WDIsearch("^mortality.*rate.*infant", cache = new_wdi_cache)
## indicator
## [1,] "SP.DYN.IMRT.FE.IN"
## [2,] "SP.DYN.IMRT.IN"
## [3,] "SP.DYN.IMRT.MA.IN"
## name
## [1,] "Mortality rate, infant, female (per 1,000 live births)"
## [2,] "Mortality rate, infant (per 1,000 live births)"
## [3,] "Mortality rate, infant, male (per 1,000 live births)"
Finally we download the data. The download functions provided in the two packages mainly differ in their arguments and in the format of the data they return.
The WDI()
function takes the argument extra=..
which can be set to TRUE
to download more data fields (e.g. region, iso3c code, income_level).
The the wb()
function does not have these particular options. In order to get this additional information (for exampe, to link countries to regions) it is necessary to download a separate table. Note, though that wb()

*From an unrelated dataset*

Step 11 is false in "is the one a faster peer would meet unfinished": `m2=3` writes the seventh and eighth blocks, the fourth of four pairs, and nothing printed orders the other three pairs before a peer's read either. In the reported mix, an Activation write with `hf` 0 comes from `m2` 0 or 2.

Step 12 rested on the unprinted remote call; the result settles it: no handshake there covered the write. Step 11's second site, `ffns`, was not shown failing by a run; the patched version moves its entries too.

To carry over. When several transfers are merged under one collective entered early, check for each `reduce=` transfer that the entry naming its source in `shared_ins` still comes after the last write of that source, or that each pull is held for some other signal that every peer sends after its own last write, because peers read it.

comes with other options (e.g. download of quarterly or monthly data, most recent values) that WDI()
does not have.
wb_dat <- wb(indicator = c("NY.GDP.PCAP.KD", "SP.DYN.LE00.IN", "SP.DYN.IMRT.IN"))
names(wb_dat)
## [1] "value" "date" "indicatorID" "indicator" "iso2c"
## [6] "country"
wdi_dat <- WDI(indicator = c("NY.GDP.PCAP.KD", "SP.DYN.LE00.IN", "SP.DYN.IMRT.IN"), start = 1960, end = 2015, extra = TRUE)
names(wdi_dat)
## [1] "iso2c" "country" "year" "NY.GDP.PCAP.KD"
## [5] "SP.DYN.LE00.IN" "SP.DYN.IMRT.IN" "iso3c" "region"
## [9] "capital" "longitude" "latitude" "income"
## [13] "lending"
WDI()
returns a data frame in wide format. Rows are per year and country/region, columns are the different indicators.
wb()
returns a data frame in long format. Each row is one observation.
We remove all entries that are aggregated regional values.
Using the wbstats
package we need to add two extra steps to download a separate table with the regions names and join it to our data table before eliminating the undesired rows.
wb_countries <- wbcountries()
names(wb_countries)
## [1] "iso3c" "iso2c" "country" "capital" "long"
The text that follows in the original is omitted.